- Directions for this task
In the data that follows, determine how many lines contain the word "outv", and give only that number.

>>>>>

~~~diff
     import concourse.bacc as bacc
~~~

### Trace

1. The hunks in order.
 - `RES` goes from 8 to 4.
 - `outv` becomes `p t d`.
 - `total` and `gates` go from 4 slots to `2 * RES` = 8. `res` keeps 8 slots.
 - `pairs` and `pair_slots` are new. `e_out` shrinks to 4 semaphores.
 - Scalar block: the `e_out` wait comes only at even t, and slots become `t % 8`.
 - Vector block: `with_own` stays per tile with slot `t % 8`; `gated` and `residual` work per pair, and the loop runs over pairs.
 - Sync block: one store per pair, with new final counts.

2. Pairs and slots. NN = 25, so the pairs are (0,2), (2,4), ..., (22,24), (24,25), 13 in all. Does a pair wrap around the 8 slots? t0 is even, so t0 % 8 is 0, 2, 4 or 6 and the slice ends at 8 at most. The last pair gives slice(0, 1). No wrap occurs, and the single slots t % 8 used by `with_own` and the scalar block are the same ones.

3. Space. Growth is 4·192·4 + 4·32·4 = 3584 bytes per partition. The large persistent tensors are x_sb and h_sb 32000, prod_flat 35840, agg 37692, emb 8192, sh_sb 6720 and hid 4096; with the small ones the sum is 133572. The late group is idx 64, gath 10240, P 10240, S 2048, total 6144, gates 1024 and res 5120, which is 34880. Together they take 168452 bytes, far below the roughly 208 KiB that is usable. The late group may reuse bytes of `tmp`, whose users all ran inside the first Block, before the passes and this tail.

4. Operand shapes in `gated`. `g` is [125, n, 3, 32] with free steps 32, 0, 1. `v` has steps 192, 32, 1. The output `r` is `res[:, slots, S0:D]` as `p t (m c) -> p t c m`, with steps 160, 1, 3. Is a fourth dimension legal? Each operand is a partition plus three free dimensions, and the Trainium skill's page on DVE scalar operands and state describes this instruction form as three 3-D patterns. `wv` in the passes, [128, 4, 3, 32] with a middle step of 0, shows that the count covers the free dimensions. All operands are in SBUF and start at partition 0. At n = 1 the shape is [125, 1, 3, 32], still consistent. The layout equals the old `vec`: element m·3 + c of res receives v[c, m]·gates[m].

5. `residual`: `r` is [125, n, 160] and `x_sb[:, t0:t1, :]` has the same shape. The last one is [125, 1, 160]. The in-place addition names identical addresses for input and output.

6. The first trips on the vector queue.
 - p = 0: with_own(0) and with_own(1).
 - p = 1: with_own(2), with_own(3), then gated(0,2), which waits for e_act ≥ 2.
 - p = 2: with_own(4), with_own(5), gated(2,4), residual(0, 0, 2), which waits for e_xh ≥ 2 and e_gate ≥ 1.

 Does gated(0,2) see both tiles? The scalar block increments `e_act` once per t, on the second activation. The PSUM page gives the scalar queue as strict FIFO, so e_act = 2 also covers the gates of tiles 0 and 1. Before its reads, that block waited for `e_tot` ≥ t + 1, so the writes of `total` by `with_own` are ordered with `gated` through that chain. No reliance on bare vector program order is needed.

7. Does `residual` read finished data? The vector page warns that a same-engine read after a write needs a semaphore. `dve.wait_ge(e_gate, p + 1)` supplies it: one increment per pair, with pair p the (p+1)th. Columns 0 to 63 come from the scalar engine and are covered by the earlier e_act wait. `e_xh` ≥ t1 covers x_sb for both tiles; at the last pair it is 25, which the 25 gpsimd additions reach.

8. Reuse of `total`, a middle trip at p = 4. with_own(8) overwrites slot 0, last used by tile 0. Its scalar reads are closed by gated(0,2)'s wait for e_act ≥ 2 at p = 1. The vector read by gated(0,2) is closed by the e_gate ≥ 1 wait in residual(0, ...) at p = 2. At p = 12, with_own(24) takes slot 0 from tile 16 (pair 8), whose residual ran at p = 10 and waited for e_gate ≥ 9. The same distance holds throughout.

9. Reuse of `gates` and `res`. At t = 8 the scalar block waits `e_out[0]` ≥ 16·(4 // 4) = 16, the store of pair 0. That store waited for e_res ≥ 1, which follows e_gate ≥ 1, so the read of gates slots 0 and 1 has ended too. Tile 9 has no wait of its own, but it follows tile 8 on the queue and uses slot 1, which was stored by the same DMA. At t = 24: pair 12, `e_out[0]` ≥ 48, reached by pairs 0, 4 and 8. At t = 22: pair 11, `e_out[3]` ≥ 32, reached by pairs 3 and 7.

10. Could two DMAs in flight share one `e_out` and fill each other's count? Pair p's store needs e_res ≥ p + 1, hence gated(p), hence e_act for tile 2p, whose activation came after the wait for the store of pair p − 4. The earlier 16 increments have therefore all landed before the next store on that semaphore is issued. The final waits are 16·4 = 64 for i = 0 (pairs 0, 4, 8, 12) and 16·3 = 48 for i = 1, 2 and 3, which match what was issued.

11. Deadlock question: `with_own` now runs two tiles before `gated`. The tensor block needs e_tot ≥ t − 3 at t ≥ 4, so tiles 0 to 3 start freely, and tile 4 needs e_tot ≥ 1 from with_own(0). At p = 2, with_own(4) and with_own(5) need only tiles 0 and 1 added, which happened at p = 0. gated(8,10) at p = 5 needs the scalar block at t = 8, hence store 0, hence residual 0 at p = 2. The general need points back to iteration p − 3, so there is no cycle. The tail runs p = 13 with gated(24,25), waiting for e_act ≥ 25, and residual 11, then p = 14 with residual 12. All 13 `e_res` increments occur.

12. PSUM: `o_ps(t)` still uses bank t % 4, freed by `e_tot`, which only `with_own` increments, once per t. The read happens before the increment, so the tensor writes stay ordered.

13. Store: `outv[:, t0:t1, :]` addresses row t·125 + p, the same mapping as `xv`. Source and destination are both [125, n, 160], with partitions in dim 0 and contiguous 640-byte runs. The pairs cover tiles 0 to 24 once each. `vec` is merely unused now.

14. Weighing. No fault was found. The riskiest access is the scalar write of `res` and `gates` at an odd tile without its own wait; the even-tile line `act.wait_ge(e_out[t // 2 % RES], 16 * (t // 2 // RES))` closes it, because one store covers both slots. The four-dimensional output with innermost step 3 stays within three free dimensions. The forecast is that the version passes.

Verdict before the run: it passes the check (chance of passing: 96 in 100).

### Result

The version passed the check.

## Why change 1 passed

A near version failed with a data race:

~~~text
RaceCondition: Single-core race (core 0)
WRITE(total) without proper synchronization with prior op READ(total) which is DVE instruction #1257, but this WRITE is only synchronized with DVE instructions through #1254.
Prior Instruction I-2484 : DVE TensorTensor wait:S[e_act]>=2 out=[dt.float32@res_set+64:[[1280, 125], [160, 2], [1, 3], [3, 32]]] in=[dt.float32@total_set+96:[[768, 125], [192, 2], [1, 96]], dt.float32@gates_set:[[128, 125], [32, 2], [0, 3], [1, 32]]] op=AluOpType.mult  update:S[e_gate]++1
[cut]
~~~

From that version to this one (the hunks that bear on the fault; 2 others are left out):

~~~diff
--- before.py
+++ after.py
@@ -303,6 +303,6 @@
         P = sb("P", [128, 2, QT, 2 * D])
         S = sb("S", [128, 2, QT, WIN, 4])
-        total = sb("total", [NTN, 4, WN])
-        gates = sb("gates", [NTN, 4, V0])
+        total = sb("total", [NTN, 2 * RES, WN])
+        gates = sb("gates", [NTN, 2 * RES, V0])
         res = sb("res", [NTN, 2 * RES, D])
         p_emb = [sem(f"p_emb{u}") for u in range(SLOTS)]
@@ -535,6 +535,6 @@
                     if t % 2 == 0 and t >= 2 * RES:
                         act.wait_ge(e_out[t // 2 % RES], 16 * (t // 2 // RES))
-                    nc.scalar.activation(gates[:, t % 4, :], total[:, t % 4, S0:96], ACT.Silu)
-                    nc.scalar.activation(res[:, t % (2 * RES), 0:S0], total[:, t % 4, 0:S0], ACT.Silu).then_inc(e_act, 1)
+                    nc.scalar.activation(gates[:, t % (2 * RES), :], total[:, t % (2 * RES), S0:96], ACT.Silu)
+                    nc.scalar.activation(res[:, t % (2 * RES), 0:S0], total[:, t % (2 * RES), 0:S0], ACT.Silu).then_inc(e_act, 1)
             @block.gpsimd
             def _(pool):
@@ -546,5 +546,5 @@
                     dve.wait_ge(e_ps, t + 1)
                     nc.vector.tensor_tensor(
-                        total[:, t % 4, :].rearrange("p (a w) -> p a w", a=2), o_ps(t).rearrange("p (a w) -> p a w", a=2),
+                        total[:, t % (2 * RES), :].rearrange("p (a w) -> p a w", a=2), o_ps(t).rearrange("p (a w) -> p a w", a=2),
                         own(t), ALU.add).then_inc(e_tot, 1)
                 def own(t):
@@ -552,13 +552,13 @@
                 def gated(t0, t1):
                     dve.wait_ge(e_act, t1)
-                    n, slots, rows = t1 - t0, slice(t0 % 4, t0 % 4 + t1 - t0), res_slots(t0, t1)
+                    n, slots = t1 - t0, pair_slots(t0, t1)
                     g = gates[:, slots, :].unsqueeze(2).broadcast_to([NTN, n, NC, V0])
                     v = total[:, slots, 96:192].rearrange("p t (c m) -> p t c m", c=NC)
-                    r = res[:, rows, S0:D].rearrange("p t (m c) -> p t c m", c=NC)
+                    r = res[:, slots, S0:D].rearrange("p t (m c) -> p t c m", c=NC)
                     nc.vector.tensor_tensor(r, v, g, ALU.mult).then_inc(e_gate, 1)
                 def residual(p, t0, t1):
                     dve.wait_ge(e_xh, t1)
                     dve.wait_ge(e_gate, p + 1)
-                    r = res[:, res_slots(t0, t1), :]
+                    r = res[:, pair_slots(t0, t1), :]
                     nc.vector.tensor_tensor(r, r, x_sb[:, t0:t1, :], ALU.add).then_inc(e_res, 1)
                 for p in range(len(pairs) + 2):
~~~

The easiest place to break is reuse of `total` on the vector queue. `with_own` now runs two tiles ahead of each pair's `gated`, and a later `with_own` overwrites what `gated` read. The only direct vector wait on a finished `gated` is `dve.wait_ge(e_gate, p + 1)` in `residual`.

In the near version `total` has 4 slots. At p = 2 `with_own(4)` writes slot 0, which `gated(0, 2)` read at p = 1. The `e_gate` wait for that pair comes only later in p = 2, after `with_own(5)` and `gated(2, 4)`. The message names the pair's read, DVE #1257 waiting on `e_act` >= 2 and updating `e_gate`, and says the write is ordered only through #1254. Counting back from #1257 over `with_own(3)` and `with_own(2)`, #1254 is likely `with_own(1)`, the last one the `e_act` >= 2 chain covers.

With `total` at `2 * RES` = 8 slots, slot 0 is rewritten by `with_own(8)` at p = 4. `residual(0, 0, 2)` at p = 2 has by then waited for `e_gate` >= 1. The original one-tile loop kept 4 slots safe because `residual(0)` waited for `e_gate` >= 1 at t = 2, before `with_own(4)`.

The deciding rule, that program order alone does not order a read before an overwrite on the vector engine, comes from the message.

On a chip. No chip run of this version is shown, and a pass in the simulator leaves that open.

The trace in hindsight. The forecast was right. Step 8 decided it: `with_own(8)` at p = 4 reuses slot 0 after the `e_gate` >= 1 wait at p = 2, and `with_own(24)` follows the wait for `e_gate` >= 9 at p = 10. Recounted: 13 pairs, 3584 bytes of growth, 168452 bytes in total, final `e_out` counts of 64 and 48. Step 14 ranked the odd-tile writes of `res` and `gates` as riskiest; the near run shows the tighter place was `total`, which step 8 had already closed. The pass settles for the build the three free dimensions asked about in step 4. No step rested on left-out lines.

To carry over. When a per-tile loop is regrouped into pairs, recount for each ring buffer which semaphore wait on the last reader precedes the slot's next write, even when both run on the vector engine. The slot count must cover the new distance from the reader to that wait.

<<<<<

- Result
2